Living in Tuscany a way back  I really appreciated the way they used stale bread and made it into healthy salads and soups i.e. panzanella (stale bread, cucumber, tomato and onion salad with oil and vinegar, cold in the summer) and ribollita (white beans, stale bread and many vegetables, very hot in the winter.) The Middle East equivalent of the panzanella is called fattouch, which is a salad with stale pieces of pita bread and  sumac spice mixed in, I make it a lot because I have an excellent middle eastern supermarket nearby where I buy the fresh pita , sumac and small seedless persian cucumbers.

The Andalusian version of panzanella is this refrito de esparragos, or refried green wild asparagus, with eggs and lots of garlic which I ate recently at a venta in Alcalá De Los Gazules. Made from stale pan cateto and served in its mortar with a pestle .

In Northern California people are now obsessed with bread because California cooking is all about healthy and non-transformative cuisine using the best ingredients and therefore having such a vast array of great vegetables, salads and herbs it is only normal that bread becomes the best enhancer and at times a meal in its own .

I am very luck to have an excellent baker at the farmer’s market near me in Danville (California) on the East Bay near San Francisco. I do not have a photo of the stand but will get it next week. In the meantime here is their famous pain de campagne loaf which is very tangy and chewy. Apart from just devouring it over the course of two days as a main course with nothing else on it but a bit of olive oil, I also like to toast it and serve it tuscan style with some blanched dinosaur kale and chili flakes, Maldon salt and a trickle of dark green olive oil which I buy from a Greek man who has strong extra virgin oils. If you do this make sure you pour some of the cooking water on top. Italy taught me the crostino culture and they really do turn a good slice of bread into a meal. Just toast a thick slab of sourdough bread and pile blanched vegetables or roasted tomatoes on top, salt flakes, olive oil and chili flakes and with or without prosciutto. Or take a thick slab of bread, put on top of it two slices of tomato, a sliver of prosciutto, a dash of olive oil and black pepper and grill it under the oven broiler for 5 minutes.

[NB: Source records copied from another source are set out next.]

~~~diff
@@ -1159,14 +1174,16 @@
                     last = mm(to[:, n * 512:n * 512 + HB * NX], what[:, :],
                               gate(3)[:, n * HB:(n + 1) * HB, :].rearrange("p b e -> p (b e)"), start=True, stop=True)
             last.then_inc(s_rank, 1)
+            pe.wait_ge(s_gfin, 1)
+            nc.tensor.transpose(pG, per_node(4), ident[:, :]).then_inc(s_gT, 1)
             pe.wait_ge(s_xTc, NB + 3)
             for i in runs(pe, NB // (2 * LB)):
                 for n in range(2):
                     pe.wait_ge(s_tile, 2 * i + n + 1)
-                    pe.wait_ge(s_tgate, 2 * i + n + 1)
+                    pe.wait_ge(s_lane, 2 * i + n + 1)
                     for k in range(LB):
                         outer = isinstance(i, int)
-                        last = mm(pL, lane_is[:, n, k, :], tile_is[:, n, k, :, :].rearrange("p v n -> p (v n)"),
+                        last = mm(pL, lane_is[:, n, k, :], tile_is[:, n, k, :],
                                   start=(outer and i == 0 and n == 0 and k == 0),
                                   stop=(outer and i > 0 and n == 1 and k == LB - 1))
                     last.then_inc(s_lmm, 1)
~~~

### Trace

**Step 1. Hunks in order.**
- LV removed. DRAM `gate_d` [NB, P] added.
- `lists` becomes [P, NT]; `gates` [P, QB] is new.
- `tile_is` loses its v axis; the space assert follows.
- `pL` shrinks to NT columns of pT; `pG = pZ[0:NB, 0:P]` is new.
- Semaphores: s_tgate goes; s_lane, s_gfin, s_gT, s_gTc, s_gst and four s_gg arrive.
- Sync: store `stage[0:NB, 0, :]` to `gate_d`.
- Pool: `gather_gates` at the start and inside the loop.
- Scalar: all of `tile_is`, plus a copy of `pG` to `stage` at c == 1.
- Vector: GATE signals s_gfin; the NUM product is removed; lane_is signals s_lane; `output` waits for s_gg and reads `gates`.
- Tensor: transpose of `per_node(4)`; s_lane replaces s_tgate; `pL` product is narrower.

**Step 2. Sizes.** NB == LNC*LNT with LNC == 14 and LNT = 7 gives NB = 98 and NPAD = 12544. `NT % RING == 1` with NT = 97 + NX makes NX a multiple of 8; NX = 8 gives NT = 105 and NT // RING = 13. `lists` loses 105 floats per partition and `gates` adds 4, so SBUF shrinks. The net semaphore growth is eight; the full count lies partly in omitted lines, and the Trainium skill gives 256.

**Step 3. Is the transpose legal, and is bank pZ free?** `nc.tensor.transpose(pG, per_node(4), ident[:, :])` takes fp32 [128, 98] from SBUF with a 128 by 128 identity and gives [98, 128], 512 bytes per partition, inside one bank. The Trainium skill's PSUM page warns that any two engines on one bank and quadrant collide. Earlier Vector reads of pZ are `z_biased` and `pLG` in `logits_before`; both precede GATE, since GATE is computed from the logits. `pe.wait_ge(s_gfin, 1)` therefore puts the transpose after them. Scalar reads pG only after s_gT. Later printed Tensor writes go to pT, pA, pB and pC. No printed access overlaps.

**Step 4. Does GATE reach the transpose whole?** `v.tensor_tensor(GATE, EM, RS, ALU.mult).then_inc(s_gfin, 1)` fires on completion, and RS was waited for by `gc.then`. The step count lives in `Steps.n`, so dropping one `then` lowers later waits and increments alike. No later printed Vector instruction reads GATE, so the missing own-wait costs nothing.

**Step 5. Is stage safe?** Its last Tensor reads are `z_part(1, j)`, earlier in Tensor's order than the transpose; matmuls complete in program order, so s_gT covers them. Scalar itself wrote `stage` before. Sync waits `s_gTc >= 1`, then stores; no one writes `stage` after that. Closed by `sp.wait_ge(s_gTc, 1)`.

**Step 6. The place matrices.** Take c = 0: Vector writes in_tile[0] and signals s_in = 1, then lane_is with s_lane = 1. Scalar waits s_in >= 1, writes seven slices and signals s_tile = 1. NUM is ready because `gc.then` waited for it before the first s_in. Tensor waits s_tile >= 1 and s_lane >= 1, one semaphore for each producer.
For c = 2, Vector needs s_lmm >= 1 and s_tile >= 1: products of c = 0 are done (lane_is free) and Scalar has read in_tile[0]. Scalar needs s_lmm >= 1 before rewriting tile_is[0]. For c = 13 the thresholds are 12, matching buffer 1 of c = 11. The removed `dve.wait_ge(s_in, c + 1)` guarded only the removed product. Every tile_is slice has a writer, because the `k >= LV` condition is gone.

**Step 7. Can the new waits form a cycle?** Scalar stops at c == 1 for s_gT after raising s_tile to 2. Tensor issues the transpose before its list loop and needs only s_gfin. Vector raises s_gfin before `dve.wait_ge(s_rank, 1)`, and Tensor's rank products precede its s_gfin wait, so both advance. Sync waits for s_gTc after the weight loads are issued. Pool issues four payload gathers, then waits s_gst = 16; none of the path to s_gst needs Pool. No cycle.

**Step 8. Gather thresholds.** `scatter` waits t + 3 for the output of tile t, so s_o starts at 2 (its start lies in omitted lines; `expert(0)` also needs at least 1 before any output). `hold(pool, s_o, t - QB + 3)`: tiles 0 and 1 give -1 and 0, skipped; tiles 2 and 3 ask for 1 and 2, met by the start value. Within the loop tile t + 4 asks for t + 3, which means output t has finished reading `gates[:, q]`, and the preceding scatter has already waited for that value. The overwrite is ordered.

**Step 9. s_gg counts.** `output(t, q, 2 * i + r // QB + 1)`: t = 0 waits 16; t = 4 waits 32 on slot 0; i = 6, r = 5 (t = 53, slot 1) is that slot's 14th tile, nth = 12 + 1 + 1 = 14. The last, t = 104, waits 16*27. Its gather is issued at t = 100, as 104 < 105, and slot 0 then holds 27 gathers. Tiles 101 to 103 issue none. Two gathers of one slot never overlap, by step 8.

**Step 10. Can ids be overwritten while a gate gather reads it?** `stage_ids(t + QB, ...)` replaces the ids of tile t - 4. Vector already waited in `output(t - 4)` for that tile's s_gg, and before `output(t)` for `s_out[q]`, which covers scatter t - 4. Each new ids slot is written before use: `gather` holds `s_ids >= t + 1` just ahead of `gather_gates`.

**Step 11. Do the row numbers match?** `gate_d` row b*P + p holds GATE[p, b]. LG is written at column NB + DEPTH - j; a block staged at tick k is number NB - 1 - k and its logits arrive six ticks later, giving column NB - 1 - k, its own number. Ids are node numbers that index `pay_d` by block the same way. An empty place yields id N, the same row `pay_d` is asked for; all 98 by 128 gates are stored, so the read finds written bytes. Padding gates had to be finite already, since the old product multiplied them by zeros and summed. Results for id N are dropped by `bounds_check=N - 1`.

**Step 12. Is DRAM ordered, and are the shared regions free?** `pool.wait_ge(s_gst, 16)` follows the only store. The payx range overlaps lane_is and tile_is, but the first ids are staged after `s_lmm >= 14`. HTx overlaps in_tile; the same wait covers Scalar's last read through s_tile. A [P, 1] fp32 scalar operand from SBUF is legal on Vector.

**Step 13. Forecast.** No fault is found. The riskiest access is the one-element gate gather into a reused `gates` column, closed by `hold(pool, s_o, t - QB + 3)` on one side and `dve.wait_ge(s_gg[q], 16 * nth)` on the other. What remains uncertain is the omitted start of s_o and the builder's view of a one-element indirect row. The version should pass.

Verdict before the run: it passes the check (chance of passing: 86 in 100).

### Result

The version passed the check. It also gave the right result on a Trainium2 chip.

And last but not least : the best baker in America is now in San Francisco. Chad Robertson of Tartine bakes only 240 loaves every day and they are sold out in an hour. If you go to Tartine Bakery on Guerrero and 18 th street  you will see a long line waiting to buy bread , as well as the fantastic croissants, cookies and morning buns, so best go to his small restaurant around the corner on 561 Valencia Street called Bar Tartine, to get your big loaf of freshly baked bread. I promise that you will never look at bread in the same way again.  It’s bread as a luxury good, not because of the price but because of the craft that goes into each, and because so few are made.

“It is fantastic that a place like Tartine is there and because the culture is there for a place like Tartine. Every day they sell out all of their bread. It is rewarding to see.”

(image courtesy of Vogue USA)

From Bar Tartine in San Francisco , their spinach and sesame crostini on their famous pain de campagne.